What is expected =>
Every line containing "LDWEIGHTS" should be copied out. Go through the entries and find them.

** Excerpted data follows **

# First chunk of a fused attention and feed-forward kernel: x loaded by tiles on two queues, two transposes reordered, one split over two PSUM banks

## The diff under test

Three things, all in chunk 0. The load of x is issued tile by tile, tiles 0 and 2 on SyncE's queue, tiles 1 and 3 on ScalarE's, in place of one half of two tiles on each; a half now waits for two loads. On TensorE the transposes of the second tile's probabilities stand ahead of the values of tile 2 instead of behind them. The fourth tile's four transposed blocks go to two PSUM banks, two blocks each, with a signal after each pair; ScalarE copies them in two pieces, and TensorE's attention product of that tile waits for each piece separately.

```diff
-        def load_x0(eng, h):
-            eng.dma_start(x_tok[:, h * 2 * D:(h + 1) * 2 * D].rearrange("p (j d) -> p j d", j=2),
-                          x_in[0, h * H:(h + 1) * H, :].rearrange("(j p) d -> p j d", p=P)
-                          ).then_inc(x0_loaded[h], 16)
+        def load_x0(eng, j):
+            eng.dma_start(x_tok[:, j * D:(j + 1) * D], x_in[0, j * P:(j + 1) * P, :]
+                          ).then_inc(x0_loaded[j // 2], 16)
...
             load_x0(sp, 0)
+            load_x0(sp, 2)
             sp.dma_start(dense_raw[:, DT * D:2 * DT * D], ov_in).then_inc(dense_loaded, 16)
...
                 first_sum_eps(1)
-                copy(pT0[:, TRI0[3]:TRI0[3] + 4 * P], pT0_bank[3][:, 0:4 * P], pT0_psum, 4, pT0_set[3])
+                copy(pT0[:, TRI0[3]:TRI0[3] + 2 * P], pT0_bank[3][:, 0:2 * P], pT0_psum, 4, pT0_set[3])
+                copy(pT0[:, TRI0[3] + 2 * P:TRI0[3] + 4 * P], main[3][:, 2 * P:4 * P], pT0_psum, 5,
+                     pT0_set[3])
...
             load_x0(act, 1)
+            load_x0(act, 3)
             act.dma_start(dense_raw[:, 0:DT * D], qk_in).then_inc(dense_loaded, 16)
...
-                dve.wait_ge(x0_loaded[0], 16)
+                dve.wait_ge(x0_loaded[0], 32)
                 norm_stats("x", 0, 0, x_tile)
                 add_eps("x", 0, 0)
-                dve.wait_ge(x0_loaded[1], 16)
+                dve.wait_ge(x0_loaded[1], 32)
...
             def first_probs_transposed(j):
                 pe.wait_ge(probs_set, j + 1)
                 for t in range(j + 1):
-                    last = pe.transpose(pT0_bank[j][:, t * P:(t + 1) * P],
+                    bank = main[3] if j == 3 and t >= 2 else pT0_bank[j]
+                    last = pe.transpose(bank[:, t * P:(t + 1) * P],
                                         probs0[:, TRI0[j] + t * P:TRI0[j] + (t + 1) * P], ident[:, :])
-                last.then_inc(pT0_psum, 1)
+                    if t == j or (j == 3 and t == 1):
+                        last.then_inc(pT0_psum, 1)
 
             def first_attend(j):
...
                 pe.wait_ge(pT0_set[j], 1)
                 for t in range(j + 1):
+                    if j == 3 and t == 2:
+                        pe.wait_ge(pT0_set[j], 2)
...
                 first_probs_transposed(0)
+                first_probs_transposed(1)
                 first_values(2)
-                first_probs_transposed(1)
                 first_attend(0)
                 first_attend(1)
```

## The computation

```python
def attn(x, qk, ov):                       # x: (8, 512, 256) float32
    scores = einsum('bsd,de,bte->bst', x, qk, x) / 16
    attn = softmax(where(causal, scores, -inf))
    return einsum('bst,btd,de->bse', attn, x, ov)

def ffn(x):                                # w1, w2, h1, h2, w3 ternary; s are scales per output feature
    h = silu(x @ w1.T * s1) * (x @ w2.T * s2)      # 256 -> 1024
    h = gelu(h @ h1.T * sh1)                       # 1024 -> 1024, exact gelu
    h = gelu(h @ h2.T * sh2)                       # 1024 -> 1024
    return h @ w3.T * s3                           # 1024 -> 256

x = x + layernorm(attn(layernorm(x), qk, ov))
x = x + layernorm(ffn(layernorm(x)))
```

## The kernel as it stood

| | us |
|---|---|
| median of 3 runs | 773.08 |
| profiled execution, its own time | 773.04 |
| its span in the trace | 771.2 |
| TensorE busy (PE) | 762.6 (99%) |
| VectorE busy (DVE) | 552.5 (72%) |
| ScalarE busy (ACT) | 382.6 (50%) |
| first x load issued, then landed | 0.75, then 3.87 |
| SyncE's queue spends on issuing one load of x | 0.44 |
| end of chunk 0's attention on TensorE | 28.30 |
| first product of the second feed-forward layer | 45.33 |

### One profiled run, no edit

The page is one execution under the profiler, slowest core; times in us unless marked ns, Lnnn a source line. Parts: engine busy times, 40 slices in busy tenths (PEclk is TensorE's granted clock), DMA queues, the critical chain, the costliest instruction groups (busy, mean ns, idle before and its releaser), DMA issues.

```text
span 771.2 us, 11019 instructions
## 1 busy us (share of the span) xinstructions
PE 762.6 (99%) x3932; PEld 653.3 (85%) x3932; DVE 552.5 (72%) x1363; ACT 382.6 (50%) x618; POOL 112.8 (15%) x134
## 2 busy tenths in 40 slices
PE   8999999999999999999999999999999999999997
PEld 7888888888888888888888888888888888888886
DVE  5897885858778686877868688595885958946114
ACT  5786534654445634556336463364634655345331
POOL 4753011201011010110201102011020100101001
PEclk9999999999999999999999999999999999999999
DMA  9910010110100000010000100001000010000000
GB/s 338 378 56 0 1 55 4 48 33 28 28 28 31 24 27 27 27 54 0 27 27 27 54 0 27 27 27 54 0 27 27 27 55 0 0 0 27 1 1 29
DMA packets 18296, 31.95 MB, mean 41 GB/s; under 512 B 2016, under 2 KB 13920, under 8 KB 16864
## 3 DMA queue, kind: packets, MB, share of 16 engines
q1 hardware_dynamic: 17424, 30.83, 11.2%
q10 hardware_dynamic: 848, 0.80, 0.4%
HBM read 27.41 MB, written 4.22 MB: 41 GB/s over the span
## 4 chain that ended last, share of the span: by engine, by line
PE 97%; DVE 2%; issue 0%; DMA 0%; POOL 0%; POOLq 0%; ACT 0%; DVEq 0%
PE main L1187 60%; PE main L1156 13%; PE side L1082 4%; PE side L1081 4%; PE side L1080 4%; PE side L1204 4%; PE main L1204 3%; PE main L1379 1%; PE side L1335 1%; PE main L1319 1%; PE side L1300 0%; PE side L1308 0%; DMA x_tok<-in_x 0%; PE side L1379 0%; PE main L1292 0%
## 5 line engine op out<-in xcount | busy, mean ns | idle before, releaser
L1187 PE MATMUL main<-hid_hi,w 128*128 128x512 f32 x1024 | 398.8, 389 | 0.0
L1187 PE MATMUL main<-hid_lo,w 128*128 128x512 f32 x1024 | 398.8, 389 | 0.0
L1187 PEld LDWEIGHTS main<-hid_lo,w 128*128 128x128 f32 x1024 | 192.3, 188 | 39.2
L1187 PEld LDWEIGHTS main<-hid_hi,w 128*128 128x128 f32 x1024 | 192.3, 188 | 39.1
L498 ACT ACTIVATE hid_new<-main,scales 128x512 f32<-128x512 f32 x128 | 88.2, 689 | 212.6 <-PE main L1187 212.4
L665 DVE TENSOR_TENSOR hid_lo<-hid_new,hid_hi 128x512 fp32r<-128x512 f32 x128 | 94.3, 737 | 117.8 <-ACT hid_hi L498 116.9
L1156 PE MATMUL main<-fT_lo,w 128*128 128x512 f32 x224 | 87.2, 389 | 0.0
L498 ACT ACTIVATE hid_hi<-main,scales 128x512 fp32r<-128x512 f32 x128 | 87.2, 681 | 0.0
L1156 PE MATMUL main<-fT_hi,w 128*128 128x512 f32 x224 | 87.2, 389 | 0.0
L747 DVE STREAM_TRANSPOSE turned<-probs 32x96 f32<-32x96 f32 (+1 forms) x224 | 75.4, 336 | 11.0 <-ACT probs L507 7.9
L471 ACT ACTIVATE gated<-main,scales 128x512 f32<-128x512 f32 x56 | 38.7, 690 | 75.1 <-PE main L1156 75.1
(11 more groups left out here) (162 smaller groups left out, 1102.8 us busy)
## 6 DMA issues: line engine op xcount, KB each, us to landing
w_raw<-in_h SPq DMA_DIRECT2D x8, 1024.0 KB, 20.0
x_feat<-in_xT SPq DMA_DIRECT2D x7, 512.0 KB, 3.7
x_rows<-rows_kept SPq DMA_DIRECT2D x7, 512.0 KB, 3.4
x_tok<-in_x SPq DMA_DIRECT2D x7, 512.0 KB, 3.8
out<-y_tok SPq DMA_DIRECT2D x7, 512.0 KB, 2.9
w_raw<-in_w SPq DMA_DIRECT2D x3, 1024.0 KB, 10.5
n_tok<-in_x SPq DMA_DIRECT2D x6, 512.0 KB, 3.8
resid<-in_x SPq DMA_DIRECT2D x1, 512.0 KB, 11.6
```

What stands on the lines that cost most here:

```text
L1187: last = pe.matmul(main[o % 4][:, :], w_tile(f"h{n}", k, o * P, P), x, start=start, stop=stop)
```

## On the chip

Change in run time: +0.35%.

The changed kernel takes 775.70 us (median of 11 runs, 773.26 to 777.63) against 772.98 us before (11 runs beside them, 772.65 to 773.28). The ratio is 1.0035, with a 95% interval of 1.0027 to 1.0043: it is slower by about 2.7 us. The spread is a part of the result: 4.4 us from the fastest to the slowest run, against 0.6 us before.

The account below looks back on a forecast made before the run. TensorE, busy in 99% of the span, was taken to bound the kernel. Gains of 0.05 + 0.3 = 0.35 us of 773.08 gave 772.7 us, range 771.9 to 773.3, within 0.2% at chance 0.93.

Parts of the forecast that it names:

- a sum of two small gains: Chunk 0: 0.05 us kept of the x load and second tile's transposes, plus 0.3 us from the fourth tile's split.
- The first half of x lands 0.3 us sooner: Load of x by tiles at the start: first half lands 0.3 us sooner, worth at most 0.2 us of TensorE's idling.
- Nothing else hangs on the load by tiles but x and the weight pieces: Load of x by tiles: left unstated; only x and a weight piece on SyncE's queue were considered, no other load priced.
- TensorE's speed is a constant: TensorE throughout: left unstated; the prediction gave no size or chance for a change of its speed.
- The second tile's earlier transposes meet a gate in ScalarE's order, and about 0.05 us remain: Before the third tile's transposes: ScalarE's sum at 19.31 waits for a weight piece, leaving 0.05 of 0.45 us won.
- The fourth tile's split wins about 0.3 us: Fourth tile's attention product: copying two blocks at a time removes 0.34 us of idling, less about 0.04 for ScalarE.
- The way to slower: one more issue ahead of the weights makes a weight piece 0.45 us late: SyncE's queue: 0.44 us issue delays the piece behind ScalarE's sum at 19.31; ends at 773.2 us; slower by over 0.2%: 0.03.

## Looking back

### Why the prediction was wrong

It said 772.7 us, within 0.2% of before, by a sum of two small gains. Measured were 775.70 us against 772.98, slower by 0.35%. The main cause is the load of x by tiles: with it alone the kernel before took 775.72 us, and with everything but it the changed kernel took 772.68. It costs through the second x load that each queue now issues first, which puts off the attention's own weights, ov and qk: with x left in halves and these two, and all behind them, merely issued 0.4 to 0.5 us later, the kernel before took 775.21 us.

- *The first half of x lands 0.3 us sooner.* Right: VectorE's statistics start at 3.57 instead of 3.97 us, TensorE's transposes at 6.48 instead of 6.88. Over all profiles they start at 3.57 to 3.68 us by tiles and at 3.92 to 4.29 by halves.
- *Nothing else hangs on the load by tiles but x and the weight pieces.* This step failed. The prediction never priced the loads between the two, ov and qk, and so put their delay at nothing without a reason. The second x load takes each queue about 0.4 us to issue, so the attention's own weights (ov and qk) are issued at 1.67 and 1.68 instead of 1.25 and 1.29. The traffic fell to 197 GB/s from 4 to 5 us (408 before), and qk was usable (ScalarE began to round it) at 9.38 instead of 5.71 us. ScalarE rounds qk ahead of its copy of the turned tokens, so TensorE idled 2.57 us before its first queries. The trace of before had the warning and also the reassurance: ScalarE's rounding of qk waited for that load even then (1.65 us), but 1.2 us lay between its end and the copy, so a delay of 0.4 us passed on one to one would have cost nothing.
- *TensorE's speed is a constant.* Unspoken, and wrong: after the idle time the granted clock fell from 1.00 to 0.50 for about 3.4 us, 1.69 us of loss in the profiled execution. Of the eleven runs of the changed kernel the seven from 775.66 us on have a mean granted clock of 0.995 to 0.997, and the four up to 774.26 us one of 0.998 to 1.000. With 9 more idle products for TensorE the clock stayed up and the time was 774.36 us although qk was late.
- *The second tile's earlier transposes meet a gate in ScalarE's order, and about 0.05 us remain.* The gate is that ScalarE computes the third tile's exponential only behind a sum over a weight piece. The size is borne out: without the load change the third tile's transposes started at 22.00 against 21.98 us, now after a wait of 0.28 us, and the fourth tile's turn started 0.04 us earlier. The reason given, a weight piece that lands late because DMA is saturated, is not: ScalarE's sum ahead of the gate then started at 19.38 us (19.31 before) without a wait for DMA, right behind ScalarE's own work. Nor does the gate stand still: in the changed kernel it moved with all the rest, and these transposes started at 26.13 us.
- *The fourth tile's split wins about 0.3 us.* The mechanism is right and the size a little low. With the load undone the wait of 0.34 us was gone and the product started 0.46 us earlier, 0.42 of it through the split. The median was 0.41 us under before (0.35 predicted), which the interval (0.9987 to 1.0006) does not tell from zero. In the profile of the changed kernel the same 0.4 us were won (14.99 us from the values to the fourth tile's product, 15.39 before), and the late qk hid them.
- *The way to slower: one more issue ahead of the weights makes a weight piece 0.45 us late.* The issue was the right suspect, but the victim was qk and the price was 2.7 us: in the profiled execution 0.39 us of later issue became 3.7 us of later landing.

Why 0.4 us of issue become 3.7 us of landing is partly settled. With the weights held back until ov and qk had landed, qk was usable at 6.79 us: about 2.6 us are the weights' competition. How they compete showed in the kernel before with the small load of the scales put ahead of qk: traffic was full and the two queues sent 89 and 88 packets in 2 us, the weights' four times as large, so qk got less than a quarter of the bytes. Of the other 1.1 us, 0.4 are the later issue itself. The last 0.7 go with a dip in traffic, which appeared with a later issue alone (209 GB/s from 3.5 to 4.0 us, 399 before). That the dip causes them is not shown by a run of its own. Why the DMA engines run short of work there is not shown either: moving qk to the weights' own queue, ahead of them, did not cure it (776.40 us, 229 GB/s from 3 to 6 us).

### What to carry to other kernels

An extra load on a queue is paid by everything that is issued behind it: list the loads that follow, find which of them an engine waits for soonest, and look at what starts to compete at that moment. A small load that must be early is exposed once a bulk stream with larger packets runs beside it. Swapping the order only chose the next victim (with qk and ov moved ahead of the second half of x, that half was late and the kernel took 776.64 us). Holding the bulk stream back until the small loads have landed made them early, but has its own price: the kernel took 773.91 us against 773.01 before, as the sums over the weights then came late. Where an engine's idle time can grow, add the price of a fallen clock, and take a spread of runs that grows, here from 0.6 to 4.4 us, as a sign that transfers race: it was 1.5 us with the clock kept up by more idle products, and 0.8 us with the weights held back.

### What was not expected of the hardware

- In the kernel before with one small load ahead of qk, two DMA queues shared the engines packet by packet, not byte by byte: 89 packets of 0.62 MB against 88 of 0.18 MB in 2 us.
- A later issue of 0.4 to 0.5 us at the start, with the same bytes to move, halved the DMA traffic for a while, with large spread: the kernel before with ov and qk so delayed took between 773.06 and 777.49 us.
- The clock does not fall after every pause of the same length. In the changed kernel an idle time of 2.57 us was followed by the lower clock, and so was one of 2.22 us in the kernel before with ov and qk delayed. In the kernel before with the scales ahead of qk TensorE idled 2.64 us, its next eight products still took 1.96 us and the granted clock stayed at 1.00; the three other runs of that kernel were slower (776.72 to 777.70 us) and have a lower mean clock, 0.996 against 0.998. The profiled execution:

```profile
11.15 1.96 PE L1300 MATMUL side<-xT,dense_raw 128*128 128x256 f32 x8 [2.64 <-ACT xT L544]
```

** End of Excerpted data **

Response =>
L1187 PEld LDWEIGHTS main<-hid_lo,w 128*128 128x128 f32 x1024 | 192.3, 188 | 39.2
L1187 PEld LDWEIGHTS main<-hid_hi,w 128*128 128x128 f32 x1024 | 192.3, 188 | 39.1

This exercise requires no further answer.